In this case i don't have any segfault, but asterisk just hangup to respond. No more registration possible, no more calls possible, and the cli don't respond any more.
With asterisk running into a gdb i don't have any core dump also, only the backtrace from gdb, and the WARNING and ERROR debug nothing special appears.

This is actually our situation, no core dump provided in the 2 case of crash.

I could provide you the src.rpm and patches we have create for asterisk

I hope this will help you to understand our situation.

Thank you for your time and help.

Regards.

By: Bas (basv) 2006-11-09 05:07:43.000-0600

Hello,

I am also experiencing (seemingly) random crashes with 2 pbx's running 1.2.12.1. I am suspecting that it has to do with call limit counters not being set appropriately, but I'm not sure.

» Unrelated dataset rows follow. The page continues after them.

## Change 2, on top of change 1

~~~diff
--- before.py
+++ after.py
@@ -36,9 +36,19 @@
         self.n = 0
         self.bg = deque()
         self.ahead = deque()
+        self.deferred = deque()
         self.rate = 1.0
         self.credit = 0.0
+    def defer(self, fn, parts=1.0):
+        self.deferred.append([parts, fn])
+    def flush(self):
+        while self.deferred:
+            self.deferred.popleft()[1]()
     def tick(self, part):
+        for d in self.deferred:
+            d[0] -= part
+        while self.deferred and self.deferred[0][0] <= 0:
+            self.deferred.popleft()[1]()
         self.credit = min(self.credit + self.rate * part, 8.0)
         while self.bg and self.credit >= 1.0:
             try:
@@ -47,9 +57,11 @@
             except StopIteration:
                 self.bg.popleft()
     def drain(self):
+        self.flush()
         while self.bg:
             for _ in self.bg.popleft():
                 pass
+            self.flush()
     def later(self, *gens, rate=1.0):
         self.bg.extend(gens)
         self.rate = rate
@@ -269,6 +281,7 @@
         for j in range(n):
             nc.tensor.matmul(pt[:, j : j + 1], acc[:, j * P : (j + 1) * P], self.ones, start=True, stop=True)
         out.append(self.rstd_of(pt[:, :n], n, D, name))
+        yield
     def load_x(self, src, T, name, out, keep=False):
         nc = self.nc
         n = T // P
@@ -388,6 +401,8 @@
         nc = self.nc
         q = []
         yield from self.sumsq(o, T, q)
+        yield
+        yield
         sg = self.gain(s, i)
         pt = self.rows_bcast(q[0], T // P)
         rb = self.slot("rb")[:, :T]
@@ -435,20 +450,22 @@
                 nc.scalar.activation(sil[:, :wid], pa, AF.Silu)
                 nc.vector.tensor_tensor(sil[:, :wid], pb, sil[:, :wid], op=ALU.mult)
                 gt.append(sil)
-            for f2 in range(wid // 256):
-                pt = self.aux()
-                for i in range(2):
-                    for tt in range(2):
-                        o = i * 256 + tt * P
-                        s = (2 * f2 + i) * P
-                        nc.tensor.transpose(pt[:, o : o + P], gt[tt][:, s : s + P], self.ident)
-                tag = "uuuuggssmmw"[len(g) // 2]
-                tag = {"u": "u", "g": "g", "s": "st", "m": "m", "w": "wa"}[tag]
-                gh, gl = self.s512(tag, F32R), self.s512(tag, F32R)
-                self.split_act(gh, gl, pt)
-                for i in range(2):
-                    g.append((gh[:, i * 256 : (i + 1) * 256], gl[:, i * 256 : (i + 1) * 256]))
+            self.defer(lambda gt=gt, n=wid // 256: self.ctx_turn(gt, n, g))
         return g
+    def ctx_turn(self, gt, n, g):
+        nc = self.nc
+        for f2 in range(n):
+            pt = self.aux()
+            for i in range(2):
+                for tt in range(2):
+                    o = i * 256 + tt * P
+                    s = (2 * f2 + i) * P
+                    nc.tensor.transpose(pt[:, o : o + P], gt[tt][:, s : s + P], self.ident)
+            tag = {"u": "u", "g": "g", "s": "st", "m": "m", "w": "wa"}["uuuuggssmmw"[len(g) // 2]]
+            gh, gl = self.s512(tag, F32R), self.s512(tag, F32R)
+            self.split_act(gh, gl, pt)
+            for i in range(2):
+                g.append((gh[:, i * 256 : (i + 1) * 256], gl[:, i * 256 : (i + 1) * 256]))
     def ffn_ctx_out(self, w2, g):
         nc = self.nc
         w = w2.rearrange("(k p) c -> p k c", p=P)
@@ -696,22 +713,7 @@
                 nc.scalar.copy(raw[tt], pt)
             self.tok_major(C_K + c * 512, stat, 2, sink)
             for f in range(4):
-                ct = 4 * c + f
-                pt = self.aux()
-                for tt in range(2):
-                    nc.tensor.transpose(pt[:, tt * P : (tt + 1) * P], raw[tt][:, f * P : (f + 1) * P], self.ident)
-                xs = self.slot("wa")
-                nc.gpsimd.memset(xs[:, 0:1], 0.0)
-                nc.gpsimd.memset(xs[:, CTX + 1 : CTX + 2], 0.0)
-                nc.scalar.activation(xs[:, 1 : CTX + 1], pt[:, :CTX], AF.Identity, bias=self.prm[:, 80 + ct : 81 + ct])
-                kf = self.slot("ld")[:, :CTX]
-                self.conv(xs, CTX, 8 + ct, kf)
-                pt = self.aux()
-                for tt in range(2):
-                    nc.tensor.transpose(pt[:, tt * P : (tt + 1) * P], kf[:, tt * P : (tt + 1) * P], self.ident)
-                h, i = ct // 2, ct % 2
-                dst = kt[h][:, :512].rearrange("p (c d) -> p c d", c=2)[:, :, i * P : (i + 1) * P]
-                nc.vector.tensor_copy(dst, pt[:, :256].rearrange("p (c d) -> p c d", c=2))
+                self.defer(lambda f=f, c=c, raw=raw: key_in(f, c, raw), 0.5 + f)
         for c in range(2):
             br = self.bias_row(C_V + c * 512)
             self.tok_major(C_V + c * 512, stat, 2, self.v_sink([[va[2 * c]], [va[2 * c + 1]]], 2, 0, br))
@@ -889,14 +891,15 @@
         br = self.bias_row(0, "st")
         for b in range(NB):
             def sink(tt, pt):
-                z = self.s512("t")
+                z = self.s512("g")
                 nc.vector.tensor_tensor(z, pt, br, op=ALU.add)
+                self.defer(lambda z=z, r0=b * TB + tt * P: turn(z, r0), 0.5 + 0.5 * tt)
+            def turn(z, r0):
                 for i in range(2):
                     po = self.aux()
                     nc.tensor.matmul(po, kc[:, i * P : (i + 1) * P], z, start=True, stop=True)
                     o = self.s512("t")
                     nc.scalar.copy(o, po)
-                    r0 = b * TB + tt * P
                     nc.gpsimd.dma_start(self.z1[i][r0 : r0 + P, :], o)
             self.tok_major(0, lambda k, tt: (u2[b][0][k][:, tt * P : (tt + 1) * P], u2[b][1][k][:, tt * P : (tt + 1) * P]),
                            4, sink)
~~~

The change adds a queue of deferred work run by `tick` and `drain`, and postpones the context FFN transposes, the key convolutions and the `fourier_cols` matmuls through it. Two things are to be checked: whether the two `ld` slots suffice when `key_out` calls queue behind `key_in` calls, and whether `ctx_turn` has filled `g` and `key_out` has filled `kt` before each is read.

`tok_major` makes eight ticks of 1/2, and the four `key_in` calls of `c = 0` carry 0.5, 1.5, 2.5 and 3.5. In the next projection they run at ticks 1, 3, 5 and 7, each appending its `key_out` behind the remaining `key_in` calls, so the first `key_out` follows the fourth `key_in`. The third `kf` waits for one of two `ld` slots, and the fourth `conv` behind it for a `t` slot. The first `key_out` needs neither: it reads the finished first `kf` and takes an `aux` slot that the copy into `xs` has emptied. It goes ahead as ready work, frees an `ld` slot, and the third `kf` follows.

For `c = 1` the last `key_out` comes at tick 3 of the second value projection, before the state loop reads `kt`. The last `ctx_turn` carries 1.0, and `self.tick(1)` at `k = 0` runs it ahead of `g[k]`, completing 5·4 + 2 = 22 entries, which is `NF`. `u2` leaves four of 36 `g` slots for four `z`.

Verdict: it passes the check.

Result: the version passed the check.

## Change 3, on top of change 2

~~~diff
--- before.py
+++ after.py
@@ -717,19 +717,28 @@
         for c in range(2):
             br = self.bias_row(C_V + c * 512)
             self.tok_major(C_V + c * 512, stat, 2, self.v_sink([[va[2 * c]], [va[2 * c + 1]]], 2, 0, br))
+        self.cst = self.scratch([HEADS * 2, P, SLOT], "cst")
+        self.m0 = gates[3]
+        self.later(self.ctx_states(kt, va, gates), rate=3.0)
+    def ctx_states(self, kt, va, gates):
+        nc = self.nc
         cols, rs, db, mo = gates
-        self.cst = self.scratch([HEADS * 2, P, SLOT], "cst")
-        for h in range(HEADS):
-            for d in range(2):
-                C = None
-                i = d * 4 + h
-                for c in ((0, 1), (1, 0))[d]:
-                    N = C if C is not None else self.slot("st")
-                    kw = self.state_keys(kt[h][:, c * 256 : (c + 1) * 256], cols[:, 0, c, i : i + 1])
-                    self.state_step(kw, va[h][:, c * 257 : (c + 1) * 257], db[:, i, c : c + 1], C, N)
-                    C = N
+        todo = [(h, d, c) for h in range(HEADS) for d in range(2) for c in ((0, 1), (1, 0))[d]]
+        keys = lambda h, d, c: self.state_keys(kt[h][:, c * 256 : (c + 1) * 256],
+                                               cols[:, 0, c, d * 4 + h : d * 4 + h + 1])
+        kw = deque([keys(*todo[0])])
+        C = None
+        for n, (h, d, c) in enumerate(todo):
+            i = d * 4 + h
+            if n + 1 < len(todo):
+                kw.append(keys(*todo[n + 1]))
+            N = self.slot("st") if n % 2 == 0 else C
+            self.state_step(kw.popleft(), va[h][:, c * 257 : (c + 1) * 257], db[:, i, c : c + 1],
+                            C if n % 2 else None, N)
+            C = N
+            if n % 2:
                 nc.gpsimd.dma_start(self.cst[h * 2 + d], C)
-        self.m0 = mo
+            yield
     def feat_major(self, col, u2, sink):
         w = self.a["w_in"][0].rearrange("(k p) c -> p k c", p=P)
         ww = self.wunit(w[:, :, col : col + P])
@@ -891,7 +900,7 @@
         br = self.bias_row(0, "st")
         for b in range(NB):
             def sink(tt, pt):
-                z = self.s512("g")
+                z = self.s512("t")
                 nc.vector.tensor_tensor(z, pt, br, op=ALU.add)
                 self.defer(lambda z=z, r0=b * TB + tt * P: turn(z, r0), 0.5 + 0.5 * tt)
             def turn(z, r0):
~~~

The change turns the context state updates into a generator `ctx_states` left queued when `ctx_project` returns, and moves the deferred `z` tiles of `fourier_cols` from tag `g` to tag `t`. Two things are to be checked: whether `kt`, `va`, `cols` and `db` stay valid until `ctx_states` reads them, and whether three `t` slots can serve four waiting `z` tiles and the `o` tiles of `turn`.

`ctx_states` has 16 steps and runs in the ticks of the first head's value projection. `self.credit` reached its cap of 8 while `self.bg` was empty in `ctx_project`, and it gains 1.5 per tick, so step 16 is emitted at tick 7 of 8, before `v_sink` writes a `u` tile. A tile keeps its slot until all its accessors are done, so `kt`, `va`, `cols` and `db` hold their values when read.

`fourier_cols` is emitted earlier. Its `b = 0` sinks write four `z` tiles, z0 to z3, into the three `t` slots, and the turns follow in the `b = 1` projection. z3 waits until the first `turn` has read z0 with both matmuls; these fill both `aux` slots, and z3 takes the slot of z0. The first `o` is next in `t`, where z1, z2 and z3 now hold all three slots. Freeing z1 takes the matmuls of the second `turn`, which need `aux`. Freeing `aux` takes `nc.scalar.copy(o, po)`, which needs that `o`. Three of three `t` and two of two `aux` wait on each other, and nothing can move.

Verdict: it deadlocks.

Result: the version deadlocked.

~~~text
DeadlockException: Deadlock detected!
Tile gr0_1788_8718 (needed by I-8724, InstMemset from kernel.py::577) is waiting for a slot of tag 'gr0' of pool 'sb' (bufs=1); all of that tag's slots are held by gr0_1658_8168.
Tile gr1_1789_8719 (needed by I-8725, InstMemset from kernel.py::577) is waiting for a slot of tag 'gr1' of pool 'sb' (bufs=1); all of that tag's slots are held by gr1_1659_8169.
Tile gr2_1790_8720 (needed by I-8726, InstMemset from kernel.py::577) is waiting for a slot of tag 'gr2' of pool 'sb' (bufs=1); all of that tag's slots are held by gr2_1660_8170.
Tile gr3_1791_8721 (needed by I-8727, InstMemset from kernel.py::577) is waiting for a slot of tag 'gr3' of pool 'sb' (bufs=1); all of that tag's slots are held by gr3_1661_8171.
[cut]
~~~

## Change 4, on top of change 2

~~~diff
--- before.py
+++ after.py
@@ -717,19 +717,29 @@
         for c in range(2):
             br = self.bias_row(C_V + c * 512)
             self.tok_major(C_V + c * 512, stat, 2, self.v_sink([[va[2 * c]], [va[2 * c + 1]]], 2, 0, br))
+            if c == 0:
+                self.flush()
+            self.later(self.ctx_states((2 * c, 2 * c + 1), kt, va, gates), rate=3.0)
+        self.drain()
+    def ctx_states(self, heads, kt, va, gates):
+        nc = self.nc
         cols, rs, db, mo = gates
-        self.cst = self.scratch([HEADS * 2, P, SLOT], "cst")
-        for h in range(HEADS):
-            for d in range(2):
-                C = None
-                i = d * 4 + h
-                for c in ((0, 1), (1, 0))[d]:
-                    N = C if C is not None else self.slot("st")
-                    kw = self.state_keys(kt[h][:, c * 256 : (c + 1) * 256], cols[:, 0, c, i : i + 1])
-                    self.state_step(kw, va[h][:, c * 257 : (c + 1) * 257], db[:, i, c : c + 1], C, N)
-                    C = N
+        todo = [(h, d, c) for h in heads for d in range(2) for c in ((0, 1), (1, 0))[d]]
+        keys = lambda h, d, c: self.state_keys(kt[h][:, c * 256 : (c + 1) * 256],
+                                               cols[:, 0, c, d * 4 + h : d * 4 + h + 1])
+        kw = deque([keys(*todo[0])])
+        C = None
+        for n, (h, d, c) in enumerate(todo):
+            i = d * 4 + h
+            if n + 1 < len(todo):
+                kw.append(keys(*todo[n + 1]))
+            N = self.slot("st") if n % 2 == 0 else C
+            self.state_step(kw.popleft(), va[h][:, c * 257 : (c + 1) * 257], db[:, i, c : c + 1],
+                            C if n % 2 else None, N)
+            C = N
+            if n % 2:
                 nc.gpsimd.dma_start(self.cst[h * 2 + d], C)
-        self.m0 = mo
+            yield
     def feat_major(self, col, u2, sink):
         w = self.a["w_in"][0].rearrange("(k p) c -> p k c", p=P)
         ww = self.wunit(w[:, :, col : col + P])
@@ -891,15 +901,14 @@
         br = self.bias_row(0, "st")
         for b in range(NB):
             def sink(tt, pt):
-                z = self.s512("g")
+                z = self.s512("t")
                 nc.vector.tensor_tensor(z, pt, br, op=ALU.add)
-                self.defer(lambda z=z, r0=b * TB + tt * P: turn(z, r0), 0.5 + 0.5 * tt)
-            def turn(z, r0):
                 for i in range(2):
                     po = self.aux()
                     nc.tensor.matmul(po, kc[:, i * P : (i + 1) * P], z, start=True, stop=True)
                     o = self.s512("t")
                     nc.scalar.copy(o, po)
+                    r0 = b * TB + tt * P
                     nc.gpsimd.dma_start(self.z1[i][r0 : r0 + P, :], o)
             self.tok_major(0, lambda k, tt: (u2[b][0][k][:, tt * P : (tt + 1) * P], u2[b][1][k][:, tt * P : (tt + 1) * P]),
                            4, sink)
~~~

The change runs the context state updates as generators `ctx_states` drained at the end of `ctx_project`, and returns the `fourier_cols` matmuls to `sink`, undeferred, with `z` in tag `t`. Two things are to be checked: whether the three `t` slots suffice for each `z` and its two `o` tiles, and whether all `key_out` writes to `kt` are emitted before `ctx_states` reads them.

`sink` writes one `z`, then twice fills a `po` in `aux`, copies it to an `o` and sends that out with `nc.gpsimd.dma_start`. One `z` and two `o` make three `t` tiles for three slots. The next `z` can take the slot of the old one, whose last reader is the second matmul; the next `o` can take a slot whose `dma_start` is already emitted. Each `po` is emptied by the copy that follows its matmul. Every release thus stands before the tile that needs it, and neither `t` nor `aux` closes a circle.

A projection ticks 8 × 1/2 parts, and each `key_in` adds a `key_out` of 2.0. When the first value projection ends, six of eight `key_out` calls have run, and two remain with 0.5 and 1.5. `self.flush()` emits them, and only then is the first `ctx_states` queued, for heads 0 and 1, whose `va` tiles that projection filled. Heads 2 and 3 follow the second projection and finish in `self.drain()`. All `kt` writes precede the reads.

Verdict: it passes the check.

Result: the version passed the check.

I can provide at least 3 core dumps if necessary. Please let me know if this is desired.

Basv

edit: additional info;
Running CentOS 4.4
Linux <HOSTNAME> 2.6.9-42.0.2.ELsmp #1 SMP Wed Aug 23 00:17:26 CDT 2006 i686 i686 i386 GNU/Linux
asterisk-1.2.12.1
zaptel-1.2.8
libpri-1.2.3
asteriska-addons-1.2.4
asterisk-sounds-1.2.1
A total of 3 pbx's are connected via iax2, local mediagateways are cisco.

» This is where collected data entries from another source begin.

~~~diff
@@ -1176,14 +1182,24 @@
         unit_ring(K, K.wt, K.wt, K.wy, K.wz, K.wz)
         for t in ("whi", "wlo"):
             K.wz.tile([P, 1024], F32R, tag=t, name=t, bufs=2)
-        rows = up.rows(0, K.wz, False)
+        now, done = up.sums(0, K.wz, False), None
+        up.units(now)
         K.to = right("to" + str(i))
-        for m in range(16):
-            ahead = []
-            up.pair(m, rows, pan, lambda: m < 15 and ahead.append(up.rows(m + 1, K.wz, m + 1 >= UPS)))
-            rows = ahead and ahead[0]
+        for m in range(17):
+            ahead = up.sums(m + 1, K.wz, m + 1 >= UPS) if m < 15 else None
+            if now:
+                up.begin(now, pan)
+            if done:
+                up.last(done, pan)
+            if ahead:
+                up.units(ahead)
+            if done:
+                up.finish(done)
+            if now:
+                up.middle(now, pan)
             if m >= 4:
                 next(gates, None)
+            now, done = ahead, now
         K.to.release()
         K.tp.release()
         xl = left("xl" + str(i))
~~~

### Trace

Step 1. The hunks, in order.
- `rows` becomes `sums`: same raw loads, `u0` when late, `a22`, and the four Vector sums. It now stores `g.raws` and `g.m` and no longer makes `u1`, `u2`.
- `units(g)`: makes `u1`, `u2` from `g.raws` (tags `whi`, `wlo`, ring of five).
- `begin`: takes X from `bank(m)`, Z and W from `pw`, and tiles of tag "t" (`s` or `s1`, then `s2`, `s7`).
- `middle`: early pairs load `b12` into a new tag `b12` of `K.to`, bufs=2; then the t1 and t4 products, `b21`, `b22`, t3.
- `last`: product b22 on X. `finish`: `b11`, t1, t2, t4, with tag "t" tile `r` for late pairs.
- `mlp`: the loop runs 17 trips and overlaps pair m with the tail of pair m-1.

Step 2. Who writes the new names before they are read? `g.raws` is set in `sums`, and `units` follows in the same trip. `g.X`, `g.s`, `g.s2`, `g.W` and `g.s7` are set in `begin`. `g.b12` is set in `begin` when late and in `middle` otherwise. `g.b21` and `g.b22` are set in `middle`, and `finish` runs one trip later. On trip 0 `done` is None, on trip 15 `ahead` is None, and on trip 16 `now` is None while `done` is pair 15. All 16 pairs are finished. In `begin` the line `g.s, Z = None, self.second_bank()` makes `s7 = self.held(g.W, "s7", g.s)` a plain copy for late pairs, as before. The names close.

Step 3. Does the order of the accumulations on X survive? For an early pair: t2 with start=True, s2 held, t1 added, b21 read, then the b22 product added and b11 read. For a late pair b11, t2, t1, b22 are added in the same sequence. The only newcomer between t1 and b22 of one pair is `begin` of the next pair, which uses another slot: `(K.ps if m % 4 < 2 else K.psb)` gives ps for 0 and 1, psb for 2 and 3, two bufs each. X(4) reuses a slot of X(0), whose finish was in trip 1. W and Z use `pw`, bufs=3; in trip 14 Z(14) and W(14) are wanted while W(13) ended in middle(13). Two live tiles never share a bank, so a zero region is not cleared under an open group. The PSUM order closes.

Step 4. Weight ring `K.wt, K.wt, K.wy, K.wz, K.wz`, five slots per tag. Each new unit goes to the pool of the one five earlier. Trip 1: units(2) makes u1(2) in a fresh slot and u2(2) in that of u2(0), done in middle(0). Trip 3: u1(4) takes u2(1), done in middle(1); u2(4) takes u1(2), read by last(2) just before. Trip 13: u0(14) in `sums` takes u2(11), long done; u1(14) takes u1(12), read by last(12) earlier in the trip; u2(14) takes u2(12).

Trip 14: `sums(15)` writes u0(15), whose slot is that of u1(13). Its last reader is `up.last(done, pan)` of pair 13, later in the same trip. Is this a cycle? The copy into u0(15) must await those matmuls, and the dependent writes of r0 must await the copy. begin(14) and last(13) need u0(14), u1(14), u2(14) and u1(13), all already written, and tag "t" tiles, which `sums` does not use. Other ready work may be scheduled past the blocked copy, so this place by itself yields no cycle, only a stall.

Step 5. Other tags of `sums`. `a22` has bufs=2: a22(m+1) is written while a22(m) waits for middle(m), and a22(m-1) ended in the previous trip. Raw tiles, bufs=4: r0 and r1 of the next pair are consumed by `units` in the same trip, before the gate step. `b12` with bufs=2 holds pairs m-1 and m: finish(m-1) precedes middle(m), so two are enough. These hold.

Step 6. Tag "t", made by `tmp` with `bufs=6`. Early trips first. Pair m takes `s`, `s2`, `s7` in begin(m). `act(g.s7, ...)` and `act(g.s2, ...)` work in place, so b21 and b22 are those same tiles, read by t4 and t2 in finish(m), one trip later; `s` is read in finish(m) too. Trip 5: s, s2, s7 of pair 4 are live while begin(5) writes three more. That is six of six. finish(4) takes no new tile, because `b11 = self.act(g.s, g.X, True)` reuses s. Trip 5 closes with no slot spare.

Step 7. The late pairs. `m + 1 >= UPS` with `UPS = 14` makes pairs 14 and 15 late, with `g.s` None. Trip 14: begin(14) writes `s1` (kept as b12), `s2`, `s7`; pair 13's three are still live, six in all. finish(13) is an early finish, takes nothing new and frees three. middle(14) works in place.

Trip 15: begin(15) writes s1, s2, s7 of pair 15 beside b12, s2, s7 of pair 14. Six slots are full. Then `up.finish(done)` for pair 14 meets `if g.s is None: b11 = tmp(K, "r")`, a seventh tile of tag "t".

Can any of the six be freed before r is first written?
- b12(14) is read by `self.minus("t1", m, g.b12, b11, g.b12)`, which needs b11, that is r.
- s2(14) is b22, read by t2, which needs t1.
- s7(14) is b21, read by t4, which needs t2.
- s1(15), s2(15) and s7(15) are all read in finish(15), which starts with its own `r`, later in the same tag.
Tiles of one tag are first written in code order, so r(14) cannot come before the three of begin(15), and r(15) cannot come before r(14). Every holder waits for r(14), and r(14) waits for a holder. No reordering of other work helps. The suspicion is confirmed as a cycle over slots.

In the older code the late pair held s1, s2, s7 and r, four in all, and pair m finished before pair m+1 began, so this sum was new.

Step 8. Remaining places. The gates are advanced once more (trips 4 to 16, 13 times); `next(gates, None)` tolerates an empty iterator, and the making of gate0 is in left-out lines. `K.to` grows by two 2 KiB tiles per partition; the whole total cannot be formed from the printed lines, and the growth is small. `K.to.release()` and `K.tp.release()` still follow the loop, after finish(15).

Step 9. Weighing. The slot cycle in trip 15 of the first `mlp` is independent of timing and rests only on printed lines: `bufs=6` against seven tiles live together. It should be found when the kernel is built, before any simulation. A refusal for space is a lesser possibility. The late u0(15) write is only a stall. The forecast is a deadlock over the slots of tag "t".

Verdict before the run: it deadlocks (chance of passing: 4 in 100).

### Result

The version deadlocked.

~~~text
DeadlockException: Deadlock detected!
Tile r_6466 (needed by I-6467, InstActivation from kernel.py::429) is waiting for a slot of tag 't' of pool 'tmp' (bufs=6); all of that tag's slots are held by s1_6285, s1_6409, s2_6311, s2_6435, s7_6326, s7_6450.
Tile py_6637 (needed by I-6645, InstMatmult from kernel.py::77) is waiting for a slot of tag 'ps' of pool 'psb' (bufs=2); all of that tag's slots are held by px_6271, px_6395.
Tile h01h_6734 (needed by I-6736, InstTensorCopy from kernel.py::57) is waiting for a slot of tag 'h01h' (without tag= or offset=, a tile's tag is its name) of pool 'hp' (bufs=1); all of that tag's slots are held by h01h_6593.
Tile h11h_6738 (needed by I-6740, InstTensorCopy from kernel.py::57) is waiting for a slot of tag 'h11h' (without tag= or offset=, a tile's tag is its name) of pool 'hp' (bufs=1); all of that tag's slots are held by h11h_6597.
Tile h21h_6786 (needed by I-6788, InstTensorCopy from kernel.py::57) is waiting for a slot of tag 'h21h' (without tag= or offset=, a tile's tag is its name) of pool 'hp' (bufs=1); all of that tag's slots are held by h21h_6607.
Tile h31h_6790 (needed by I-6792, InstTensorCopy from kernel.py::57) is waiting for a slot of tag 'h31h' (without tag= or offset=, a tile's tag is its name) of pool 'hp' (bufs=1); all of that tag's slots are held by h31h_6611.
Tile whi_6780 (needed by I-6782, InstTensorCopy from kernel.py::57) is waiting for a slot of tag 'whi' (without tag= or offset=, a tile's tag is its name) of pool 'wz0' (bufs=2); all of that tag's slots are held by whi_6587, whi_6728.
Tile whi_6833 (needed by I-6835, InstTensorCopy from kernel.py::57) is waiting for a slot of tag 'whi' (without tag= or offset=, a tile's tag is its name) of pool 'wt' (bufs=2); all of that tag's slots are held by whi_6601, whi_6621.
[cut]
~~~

By: Serge Vecher (serge-v) 2006-11-14 15:28:18.000-0600

You need to carefully read this page in order to provide the proper backtrace:
http://www.voip-info.org/tiki-index.php?page=Asterisk%20debugging

1) Asterisk must be built with 'make dont-optimize'
2) You must start asterisk with -g option, so that the core is dumped.
3) Analyze the core with gdb as per the page above.

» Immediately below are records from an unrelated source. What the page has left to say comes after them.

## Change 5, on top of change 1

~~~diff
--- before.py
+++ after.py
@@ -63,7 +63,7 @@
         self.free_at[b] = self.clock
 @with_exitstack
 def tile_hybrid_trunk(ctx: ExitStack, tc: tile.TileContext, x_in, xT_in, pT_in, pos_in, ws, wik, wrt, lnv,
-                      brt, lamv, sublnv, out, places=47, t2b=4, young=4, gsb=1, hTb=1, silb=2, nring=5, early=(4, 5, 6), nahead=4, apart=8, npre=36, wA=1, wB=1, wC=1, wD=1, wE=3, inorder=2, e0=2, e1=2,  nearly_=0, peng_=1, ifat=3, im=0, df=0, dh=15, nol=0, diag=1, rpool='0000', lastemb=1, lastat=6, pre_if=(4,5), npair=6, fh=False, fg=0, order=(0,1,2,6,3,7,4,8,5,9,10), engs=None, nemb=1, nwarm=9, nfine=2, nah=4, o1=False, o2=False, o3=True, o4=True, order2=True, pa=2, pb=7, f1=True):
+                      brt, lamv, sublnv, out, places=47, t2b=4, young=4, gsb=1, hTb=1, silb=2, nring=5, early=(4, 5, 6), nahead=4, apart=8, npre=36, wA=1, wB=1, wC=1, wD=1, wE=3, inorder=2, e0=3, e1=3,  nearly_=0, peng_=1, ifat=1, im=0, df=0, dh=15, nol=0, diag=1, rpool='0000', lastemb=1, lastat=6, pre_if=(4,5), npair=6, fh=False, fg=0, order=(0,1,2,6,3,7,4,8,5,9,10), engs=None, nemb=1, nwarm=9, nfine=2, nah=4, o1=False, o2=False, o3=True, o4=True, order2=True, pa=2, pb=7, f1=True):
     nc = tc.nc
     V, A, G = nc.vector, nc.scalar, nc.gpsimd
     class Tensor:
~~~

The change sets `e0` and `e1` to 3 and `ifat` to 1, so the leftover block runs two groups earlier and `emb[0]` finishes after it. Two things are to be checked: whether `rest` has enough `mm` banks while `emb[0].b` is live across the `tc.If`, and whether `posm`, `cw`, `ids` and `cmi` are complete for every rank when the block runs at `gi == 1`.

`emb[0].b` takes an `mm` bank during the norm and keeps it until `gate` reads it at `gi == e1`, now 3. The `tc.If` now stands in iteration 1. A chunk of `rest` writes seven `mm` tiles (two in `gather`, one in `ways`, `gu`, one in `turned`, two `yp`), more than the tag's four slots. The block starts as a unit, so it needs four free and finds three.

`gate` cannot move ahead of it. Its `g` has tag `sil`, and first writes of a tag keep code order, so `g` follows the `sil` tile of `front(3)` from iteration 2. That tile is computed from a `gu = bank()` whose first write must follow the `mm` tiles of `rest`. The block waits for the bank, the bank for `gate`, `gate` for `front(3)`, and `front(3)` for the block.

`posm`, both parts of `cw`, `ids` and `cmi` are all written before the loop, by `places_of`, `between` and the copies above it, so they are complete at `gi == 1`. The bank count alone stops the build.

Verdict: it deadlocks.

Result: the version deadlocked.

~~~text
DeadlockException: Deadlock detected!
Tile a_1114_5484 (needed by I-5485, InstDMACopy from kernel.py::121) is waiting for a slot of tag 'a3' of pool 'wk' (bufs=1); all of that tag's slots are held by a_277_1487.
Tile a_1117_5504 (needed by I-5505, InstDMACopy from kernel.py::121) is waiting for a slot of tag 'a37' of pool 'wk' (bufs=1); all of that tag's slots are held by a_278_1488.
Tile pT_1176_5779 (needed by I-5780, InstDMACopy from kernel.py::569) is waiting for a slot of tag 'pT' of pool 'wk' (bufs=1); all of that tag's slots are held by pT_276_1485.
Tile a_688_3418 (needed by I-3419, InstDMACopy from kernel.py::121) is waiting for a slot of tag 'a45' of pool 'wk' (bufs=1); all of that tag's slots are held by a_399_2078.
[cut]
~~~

By: Serge Vecher (serge-v) 2006-11-14 15:28:58.000-0600

make sure that you are testing with Asterisk 1.2.13 tarball downloaded from asterisk.org

By: Bas (basv) 2006-11-16 06:18:49.000-0600

Hello,

I did a gdb + bt on my core dumps and it turned out I got bitten by this bug: http://bugs.digium.com/view.php?id=4871

I haven't had any crashes since I switched to madplay for the music on hold (touch wood).

Suppose I was barking up the wrong tree.

basv

By: Serge Vecher (serge-v) 2006-11-20 11:07:10.000-0600

eromang: we haven't heard from you for a month. If you can still reproduce this with 1.2.13 and provide debug info as per note 0054631, please reopen the issue with information attached.